◆ **EXERCISE GOAL**
Looking at the listing below, retype exactly the lines starting at the one containing "One part was" and ending at the one containing "run here shows.)", both included, and nothing else.

*****

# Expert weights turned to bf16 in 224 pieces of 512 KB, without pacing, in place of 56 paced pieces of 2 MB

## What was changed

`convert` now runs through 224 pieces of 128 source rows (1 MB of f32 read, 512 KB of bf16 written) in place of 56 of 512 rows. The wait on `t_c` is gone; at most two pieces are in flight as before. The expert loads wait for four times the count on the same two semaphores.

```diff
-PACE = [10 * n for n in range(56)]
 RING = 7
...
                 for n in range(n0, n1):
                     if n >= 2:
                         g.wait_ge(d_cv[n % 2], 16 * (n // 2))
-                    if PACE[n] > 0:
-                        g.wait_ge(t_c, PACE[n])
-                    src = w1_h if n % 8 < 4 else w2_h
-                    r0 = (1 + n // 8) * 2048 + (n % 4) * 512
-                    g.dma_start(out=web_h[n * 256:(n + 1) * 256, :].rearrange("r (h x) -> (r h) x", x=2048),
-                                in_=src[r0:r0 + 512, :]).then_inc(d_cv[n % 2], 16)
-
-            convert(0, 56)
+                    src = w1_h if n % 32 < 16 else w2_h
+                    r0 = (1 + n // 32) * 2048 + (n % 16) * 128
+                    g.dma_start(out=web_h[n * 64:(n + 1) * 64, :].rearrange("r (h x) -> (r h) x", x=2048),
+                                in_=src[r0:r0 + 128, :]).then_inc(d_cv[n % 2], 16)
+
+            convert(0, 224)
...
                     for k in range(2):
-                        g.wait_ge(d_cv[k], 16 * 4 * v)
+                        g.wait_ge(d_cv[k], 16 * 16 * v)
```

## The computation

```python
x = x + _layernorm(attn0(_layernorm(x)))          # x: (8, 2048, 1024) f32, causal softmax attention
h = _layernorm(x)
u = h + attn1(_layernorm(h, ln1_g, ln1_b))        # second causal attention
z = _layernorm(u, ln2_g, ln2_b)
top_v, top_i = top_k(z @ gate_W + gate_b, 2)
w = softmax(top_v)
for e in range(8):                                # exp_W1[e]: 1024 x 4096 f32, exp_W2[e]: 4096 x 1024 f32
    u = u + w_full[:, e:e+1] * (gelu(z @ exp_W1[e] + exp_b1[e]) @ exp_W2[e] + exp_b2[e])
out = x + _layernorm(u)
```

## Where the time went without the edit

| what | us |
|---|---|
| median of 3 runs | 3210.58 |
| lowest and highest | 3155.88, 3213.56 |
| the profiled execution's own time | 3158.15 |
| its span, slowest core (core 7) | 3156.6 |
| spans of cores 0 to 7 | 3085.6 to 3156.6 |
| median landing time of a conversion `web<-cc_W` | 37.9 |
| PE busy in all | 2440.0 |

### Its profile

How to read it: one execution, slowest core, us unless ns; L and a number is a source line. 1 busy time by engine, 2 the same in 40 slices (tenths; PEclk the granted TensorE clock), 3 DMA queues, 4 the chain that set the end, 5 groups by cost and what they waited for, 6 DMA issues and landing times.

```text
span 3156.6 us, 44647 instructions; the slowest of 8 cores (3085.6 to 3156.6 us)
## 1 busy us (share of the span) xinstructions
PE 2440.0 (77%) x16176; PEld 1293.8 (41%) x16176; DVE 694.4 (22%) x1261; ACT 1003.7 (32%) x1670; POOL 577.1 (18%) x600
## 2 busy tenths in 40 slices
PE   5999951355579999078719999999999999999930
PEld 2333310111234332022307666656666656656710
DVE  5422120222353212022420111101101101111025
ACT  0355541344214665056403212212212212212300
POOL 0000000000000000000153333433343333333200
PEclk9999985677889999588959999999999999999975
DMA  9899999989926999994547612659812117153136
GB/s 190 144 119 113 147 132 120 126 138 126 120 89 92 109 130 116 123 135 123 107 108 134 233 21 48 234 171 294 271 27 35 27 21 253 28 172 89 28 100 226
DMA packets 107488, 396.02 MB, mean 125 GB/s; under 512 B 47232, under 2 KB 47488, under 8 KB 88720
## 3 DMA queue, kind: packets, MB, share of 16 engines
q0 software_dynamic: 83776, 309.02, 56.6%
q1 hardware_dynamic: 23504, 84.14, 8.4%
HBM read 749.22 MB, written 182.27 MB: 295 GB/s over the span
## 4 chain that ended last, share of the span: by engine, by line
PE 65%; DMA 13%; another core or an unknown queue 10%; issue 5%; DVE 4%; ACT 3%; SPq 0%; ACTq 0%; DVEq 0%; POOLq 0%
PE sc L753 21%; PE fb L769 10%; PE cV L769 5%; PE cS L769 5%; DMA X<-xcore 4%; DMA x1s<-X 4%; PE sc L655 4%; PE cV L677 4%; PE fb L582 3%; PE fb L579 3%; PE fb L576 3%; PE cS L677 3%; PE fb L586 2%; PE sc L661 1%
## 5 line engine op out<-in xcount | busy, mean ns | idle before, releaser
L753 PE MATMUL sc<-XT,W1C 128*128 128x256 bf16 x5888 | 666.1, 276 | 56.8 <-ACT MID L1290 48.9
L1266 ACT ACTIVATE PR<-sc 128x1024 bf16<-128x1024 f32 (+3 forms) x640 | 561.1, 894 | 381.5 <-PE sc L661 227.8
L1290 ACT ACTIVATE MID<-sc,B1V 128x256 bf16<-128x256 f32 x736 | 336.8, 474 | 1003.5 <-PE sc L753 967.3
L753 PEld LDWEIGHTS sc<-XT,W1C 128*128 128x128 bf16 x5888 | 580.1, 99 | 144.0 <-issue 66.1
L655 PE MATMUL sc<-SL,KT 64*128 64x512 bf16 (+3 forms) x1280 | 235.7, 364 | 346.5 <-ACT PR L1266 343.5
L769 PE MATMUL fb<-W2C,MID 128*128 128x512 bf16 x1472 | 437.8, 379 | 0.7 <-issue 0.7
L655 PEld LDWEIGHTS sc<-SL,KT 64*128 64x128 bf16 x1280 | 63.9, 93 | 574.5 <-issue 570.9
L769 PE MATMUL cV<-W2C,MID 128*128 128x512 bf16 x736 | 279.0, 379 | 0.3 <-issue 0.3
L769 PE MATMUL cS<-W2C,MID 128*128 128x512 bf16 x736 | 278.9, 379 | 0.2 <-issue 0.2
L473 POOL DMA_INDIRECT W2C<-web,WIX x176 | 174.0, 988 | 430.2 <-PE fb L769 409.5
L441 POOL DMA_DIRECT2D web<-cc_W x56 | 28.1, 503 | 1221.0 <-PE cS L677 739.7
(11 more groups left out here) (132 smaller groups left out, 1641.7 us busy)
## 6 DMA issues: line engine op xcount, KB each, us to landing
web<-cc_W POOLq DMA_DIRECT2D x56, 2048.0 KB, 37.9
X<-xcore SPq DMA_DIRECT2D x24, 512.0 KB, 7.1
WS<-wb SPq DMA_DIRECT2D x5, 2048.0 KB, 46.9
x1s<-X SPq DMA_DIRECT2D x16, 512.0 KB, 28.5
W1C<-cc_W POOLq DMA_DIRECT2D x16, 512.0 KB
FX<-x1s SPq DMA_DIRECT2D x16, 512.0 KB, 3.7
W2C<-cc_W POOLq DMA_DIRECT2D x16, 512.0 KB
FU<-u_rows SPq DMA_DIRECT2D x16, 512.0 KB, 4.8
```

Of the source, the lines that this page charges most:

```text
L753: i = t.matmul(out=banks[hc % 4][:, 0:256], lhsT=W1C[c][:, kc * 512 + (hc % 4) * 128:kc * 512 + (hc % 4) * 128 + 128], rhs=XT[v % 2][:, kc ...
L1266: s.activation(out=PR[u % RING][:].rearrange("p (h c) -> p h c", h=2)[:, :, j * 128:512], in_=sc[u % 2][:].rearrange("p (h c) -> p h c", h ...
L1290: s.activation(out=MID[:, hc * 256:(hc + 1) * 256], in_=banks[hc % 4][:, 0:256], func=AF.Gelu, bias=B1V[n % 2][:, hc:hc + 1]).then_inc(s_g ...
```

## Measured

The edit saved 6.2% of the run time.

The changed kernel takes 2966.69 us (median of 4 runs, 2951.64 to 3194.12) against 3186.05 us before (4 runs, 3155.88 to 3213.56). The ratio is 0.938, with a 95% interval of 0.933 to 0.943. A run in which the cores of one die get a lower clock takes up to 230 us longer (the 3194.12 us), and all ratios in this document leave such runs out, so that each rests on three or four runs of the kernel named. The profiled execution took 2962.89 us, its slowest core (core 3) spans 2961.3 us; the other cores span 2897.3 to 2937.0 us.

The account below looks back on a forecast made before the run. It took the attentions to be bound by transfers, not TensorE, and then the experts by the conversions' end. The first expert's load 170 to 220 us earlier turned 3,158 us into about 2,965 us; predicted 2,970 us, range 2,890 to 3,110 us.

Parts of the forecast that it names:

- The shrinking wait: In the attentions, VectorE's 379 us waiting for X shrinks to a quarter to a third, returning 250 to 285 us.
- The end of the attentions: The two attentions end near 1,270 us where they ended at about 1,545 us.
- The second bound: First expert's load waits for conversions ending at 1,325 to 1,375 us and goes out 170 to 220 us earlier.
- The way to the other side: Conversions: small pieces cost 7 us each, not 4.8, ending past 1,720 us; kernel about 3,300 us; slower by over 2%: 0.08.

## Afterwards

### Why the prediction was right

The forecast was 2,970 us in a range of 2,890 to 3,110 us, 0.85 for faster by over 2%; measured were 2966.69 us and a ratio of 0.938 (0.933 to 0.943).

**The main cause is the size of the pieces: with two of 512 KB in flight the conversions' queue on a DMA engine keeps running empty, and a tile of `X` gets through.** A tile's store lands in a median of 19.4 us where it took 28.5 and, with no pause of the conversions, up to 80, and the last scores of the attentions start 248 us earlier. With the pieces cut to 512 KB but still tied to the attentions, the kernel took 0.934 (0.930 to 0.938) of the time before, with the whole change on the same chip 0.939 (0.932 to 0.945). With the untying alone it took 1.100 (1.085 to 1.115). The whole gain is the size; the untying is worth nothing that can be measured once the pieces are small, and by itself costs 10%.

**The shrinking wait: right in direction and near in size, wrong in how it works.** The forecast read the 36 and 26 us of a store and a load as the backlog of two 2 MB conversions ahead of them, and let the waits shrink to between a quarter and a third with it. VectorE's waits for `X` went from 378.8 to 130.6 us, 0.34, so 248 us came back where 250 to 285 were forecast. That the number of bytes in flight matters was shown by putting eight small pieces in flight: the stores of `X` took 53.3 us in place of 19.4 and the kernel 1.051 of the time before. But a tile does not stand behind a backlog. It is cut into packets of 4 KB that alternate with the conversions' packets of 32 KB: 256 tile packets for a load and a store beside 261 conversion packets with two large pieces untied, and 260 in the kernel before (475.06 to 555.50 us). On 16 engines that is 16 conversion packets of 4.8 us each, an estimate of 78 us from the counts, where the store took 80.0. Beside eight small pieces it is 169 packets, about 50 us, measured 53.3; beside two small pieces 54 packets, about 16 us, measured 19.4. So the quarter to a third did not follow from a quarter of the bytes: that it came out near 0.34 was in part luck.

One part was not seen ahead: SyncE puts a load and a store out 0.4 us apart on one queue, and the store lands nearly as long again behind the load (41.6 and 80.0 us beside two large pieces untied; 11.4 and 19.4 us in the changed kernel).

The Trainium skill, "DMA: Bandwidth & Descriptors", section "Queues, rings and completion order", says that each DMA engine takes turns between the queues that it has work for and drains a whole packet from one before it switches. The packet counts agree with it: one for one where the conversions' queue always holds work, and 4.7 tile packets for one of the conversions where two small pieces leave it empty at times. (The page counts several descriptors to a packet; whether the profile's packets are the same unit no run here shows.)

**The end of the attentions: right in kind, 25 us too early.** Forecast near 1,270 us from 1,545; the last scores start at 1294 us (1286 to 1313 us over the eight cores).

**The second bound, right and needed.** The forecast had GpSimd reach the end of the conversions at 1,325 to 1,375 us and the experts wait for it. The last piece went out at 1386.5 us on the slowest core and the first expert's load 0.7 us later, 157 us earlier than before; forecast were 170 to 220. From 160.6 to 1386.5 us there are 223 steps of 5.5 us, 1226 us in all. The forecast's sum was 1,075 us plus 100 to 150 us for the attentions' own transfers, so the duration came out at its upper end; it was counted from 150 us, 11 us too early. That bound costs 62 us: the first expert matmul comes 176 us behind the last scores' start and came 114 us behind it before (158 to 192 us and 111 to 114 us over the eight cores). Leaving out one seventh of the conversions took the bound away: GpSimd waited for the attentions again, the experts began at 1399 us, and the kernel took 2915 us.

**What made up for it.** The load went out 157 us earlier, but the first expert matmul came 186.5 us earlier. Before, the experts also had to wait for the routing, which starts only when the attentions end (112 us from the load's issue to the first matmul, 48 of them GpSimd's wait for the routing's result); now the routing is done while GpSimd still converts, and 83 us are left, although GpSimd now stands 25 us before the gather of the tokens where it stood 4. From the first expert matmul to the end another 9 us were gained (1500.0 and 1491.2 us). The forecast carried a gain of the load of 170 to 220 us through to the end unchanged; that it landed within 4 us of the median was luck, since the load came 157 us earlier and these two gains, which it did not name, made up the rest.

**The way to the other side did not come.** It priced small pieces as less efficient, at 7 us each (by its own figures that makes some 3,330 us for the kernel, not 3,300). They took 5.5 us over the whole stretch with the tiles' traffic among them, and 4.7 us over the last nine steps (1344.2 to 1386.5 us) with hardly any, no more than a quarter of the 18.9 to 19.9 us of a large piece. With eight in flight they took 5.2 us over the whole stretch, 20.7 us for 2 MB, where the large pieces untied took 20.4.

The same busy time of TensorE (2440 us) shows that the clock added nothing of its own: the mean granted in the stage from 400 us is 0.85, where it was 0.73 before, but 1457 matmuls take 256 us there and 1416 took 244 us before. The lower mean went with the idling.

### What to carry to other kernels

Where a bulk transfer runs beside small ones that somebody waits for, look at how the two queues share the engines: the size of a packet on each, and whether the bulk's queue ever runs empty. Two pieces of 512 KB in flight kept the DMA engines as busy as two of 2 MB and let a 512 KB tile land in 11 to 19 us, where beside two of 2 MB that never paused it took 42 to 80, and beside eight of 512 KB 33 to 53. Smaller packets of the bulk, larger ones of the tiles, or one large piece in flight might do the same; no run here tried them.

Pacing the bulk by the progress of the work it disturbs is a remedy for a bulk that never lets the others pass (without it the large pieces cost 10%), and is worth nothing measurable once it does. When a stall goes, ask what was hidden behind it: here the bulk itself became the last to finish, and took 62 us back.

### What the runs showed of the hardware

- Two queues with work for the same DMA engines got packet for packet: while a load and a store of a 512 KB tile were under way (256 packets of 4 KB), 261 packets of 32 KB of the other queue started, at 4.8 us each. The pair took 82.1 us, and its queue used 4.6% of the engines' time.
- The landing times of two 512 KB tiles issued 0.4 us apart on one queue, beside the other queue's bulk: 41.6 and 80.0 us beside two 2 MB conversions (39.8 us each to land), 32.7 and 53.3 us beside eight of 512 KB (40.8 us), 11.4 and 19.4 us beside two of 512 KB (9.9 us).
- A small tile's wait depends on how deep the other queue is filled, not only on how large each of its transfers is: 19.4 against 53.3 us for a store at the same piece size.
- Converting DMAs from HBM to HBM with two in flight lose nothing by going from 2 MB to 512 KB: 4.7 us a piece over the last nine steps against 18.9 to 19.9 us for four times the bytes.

*****

◆ **WRITTEN ANSWER**
One part was not seen ahead: SyncE puts a load and a store out 0.4 us apart on one queue, and the store lands nearly as long again behind the load (41.6 and 80.0 us beside two large pieces untied; 11.4 and 19.4 us in the changed kernel).

The Trainium skill, "DMA: Bandwidth & Descriptors", section "Queues, rings and completion order", says that each DMA engine takes turns between the queues that it has work for and drains a whole packet from one before it switches. The packet counts agree with it: one for one where the conversions' queue always holds work, and 4.7 tile packets for one of the conversions where two small pieces leave it empty at times. (The page counts several descriptors to a packet; whether the profile's packets are the same unit no run here shows.)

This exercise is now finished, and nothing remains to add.